The current Ravens have allowed 732 and 4.7 through five.
With quarterback Lamar Jackson and a range of key defenders sidelined, the Ravens’ usual formula — put points on the board, play the run tough and force teams to pass — is no longer available to them.
The hope was that organizational culture might prevent losses like the 44-10 home beatdown Baltimore suffered against Houston on Sunday, but playing without your six highest earners is tough, especially when one is a two-time MVP quarterback. That’s $161.1 million in combined annual average salary relegated to the training room! The Ravens got a league-high 293 defensive snaps from rookies in Week 5. Houston was the only team with zero. That showed.
One-week exemptions
• Carolina Panthers (2-3)
6.5 Vegas win total | 3-2 vs. spread
Carolina and Arizona are the only teams to play all five games against opponents that missed the playoffs last season. The Panthers started 0-2 against Jacksonville and Arizona, then won 30-0 over Atlanta, then fell 42-13 at New England, then came back from down 17-0 to beat Miami 27-24.

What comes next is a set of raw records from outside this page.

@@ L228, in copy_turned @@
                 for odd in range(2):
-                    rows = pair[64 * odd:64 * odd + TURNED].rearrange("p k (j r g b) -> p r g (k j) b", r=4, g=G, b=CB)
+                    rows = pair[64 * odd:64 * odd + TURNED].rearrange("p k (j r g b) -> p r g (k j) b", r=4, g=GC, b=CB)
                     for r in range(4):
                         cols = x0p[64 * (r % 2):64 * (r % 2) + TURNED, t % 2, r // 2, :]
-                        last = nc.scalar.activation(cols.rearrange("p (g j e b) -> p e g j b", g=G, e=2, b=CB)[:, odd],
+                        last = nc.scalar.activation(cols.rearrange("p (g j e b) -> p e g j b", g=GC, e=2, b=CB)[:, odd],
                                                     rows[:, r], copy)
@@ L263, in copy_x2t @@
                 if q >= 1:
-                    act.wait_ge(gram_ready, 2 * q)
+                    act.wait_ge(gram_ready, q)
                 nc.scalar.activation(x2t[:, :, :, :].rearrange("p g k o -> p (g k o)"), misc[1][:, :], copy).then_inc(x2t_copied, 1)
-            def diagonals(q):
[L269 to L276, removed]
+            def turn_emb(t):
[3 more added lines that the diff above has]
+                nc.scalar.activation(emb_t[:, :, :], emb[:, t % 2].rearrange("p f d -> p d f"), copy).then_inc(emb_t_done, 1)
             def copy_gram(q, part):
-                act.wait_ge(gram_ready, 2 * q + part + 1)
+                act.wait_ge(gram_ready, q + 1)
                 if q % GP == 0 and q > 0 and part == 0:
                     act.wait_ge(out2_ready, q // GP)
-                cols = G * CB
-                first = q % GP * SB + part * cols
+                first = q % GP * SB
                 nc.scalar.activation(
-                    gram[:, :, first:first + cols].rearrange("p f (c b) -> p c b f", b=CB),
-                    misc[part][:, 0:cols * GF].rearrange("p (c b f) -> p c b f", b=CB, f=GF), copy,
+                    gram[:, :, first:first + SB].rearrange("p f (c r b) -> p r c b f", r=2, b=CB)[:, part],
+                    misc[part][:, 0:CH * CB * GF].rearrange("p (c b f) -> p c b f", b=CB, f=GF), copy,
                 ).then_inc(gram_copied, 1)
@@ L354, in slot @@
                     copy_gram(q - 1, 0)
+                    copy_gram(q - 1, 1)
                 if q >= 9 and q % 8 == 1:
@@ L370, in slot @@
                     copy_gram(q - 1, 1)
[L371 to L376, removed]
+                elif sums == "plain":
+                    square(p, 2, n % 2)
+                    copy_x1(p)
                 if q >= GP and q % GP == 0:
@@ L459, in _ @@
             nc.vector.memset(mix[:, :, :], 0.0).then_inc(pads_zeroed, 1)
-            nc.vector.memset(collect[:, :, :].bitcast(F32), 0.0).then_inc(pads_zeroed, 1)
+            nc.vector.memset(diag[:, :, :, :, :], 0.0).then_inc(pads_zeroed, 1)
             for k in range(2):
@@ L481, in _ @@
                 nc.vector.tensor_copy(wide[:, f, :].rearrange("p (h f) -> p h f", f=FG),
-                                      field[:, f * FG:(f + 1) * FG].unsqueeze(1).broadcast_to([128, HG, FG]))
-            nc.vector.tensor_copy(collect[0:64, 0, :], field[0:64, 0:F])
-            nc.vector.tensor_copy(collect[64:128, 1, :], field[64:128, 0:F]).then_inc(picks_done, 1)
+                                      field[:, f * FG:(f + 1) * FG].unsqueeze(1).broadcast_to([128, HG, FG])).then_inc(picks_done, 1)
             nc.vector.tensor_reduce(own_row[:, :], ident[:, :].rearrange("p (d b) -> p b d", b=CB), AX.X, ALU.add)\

Would anyone blink if Dallas put up 45 points on them in Week 6?
• Tennessee Titans (1-4)
6.5 Vegas win total | 2-3 vs. spread
We are dropping in video highlights from the Titans’ 22-21 victory over Arizona to convince ourselves Tennessee really did turn a Cam Ward interception into a Tyler Lockett touchdown that wiped out most of a nine-point deficit in the final five minutes.
Not on the video: Arizona’s Emari Demercado racing approximately 71.99999 yards before flipping the ball forward through the end zone, turning a would-be 72-yard Cardinals touchdown into a touchback. How many times must NFL players see this happen around the league before they stop doing it?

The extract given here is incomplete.